> Your assignment:
Copy word for word the lines from the start of the records through the line that contains "- **The main", both included.

[Recorded data]
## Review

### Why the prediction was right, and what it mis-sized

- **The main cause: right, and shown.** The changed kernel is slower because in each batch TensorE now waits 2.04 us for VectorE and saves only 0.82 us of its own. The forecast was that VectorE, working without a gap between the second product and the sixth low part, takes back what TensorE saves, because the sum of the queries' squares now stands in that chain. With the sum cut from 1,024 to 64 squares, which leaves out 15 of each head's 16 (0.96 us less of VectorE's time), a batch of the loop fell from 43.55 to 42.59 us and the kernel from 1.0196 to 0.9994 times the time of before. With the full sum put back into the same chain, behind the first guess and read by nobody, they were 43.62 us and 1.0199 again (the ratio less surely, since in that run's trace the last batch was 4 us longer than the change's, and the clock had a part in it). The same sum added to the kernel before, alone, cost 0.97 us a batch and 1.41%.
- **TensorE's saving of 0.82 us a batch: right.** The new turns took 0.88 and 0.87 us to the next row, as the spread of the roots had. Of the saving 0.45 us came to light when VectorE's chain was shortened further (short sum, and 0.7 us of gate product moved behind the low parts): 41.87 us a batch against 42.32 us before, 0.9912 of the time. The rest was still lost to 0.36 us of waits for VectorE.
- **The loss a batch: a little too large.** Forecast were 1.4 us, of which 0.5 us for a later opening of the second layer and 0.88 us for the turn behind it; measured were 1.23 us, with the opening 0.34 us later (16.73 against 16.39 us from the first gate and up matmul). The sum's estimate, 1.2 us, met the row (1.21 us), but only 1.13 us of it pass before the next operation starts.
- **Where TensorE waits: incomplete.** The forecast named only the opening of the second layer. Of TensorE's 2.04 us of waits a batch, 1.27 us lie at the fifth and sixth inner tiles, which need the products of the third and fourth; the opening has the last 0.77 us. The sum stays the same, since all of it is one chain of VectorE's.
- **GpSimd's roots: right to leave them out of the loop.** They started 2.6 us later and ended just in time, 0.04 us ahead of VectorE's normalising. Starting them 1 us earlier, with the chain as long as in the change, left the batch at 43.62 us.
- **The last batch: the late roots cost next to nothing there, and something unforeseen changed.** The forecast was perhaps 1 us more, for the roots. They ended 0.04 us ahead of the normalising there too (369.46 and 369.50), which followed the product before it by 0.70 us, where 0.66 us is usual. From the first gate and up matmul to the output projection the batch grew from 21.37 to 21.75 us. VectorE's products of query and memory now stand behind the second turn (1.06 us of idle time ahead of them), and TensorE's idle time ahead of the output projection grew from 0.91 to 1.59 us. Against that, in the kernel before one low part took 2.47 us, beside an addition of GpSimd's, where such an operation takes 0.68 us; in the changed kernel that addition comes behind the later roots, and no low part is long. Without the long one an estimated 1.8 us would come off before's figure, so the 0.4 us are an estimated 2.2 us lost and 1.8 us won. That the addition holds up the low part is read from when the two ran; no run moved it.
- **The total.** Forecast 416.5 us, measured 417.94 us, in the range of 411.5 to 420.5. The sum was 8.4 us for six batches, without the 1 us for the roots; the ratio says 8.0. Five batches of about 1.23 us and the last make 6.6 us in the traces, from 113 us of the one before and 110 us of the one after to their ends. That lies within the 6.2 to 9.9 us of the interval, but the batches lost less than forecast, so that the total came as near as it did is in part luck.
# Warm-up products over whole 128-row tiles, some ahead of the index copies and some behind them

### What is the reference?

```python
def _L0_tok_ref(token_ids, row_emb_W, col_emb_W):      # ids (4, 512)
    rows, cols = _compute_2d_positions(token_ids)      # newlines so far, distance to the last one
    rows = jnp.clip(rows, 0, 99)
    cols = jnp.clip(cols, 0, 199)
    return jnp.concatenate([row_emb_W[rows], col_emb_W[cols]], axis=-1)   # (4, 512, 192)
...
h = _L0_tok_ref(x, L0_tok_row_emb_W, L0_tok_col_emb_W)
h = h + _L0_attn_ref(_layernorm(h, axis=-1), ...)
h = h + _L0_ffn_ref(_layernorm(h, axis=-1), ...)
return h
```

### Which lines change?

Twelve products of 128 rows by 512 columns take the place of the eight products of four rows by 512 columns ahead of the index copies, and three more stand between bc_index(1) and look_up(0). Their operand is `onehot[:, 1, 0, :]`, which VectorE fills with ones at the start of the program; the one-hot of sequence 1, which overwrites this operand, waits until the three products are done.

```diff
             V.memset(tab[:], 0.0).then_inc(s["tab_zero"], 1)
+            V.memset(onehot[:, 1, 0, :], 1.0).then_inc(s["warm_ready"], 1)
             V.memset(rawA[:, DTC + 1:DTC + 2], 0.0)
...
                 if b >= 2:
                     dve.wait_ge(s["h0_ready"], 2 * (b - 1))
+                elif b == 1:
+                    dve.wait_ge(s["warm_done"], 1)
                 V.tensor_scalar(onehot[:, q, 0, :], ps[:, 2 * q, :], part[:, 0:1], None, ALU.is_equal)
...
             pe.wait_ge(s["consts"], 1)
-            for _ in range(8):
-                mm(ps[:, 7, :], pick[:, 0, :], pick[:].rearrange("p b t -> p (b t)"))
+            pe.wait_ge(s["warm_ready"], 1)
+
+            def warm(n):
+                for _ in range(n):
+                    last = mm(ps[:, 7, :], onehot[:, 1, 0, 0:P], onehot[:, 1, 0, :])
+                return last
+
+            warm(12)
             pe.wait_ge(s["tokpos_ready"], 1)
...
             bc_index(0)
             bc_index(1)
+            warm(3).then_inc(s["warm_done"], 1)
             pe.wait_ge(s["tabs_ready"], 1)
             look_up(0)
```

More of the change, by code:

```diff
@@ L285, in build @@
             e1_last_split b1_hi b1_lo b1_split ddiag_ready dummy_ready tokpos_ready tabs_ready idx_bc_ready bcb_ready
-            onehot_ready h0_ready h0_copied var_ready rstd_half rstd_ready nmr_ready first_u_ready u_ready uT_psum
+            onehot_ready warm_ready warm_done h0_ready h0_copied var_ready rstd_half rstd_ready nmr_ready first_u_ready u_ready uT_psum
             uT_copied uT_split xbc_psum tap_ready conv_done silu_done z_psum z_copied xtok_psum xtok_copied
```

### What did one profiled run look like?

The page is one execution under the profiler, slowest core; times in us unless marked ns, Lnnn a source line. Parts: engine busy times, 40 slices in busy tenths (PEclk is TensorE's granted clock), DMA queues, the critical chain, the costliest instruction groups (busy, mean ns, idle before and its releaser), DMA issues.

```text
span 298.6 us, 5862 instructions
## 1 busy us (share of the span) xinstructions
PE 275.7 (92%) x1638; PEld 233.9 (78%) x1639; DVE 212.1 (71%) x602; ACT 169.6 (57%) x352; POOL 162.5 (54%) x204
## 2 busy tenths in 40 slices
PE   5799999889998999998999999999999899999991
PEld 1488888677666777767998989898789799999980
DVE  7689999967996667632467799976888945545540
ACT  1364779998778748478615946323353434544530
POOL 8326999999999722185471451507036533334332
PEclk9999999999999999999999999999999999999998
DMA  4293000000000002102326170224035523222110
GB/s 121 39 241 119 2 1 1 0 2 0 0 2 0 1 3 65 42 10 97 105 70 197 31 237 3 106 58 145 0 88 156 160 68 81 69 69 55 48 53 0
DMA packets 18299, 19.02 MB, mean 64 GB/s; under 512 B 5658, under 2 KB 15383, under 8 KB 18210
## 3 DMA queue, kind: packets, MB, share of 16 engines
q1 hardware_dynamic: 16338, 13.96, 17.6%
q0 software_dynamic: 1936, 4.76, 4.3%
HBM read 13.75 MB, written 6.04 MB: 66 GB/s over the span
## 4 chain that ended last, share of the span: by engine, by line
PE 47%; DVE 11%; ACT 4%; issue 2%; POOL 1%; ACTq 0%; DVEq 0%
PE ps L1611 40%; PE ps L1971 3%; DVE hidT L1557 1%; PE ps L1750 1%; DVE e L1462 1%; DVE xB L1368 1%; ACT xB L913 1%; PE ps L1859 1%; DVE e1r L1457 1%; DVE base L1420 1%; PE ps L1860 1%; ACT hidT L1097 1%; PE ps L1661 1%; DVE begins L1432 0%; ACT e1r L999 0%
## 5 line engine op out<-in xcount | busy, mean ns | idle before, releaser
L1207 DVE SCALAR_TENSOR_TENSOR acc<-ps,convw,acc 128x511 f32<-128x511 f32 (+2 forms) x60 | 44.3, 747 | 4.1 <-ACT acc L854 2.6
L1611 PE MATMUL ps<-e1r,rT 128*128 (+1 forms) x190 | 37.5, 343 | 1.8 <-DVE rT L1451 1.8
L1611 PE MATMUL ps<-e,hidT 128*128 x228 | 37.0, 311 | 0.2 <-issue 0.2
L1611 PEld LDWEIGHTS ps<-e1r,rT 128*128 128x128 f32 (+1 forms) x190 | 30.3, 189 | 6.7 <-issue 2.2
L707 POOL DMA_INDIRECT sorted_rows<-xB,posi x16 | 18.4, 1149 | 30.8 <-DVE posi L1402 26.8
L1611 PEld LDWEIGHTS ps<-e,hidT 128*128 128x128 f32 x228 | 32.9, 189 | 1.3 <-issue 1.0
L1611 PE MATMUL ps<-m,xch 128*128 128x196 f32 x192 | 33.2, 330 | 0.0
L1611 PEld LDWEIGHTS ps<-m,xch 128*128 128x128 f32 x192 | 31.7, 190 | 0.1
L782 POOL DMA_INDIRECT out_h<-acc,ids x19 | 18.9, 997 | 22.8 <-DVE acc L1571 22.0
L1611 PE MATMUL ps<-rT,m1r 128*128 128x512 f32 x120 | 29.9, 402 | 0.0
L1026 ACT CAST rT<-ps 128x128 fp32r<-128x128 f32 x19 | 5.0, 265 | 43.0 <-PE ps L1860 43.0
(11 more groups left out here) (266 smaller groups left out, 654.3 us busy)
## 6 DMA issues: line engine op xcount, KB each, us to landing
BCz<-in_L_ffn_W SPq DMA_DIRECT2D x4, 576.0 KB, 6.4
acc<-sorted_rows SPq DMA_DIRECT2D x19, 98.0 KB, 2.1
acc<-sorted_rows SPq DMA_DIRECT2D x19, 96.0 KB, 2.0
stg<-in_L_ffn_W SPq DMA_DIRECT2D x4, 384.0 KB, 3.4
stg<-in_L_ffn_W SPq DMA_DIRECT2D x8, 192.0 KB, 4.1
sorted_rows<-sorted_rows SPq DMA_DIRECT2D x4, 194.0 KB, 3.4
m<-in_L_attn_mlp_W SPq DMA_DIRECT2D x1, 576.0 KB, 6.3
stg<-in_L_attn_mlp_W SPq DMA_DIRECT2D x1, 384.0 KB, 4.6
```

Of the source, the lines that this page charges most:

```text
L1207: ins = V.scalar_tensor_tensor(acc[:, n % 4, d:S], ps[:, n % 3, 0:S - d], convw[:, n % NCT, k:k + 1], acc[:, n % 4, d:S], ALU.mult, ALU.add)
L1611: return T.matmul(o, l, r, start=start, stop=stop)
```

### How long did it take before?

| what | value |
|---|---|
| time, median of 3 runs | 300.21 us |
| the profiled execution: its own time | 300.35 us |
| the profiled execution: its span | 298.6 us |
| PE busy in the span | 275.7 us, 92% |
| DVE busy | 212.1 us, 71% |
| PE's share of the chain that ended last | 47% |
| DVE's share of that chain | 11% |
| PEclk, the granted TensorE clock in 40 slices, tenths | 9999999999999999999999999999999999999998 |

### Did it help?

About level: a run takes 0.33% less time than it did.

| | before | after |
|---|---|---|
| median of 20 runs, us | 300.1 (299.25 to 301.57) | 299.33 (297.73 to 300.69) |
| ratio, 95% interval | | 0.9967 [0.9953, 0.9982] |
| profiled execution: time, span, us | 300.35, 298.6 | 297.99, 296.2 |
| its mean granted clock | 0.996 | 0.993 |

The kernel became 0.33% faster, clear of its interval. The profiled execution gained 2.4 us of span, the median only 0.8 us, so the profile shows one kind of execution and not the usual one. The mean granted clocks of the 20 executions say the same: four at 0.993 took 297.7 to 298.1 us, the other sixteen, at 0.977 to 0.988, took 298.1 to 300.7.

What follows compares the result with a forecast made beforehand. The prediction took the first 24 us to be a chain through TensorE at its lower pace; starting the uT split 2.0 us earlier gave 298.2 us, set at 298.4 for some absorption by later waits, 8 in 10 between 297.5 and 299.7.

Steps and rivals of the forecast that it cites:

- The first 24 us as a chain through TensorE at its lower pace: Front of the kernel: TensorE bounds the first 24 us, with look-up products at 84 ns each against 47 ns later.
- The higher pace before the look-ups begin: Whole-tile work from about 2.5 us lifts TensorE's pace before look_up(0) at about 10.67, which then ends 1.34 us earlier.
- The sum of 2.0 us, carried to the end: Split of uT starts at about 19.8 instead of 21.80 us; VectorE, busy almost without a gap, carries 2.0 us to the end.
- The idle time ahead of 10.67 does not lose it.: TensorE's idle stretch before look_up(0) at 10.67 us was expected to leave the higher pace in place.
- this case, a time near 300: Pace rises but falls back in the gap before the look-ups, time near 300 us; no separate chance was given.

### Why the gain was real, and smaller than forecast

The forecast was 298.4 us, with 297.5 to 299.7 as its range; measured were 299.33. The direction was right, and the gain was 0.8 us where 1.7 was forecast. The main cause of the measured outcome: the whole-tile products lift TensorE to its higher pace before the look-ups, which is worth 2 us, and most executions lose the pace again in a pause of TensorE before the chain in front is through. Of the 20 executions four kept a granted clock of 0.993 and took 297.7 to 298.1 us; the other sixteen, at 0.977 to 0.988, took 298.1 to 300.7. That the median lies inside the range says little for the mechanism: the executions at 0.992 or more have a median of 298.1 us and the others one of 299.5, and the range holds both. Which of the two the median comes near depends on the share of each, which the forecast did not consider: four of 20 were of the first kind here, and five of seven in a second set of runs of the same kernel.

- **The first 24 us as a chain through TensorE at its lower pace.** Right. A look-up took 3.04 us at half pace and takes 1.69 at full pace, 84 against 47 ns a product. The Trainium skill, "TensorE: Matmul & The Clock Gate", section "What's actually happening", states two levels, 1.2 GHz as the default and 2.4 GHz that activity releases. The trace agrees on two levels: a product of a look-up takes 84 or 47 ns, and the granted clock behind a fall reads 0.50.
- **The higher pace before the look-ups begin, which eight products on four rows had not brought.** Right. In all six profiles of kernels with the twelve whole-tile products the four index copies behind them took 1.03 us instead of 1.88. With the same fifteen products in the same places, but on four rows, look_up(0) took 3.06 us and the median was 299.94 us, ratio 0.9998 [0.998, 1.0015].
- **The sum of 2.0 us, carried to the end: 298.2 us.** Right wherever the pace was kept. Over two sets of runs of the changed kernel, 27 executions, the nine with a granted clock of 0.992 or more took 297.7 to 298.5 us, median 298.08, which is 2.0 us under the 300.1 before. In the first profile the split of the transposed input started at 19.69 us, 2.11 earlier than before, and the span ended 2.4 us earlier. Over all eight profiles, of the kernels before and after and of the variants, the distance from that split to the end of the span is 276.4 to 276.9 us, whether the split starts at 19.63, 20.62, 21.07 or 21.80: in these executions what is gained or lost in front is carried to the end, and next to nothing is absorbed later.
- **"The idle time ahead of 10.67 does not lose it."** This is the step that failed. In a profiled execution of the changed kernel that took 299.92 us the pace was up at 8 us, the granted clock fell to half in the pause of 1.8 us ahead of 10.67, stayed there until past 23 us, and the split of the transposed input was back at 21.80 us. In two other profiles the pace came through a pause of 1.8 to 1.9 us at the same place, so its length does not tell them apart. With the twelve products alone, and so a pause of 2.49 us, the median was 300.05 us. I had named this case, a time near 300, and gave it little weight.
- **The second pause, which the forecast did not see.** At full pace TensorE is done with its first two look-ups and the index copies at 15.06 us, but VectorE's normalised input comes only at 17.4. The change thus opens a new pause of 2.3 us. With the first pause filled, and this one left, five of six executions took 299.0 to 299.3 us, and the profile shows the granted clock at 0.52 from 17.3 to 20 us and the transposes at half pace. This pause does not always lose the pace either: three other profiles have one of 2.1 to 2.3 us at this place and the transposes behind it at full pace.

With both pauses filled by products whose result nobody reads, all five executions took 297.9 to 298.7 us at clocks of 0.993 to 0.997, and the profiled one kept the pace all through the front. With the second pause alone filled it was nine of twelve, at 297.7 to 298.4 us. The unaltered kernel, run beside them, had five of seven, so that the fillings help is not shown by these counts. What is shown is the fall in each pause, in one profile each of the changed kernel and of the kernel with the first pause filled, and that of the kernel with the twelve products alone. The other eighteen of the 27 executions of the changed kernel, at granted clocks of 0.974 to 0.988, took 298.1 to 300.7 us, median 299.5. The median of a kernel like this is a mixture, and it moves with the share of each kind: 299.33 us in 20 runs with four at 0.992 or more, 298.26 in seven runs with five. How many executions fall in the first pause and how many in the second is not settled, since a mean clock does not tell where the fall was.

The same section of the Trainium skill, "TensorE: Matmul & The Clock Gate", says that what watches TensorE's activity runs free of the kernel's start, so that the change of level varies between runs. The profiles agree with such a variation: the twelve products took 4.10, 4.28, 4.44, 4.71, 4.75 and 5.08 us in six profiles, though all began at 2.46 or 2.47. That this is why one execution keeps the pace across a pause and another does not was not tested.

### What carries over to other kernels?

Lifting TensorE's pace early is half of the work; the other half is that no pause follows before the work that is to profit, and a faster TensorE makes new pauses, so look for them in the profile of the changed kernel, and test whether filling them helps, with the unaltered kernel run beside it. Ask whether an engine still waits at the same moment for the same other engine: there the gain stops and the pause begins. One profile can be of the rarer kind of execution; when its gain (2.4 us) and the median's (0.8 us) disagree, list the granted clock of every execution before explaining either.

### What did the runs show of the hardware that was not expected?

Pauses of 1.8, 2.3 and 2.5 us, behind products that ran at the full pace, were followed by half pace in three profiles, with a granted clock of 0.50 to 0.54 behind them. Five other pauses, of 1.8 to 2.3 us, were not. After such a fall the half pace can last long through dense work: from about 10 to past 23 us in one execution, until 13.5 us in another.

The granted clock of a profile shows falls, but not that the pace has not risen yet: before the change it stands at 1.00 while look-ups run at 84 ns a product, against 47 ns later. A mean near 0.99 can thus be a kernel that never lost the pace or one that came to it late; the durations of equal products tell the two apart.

> Result:
## Review

### Why the prediction was right, and what it mis-sized

- **The main cause: right, and shown.** The changed kernel is slower because in each batch TensorE now waits 2.04 us for VectorE and saves only 0.82 us of its own. The forecast was that VectorE, working without a gap between the second product and the sixth low part, takes back what TensorE saves, because the sum of the queries' squares now stands in that chain. With the sum cut from 1,024 to 64 squares, which leaves out 15 of each head's 16 (0.96 us less of VectorE's time), a batch of the loop fell from 43.55 to 42.59 us and the kernel from 1.0196 to 0.9994 times the time of before. With the full sum put back into the same chain, behind the first guess and read by nobody, they were 43.62 us and 1.0199 again (the ratio less surely, since in that run's trace the last batch was 4 us longer than the change's, and the clock had a part in it). The same sum added to the kernel before, alone, cost 0.97 us a batch and 1.41%.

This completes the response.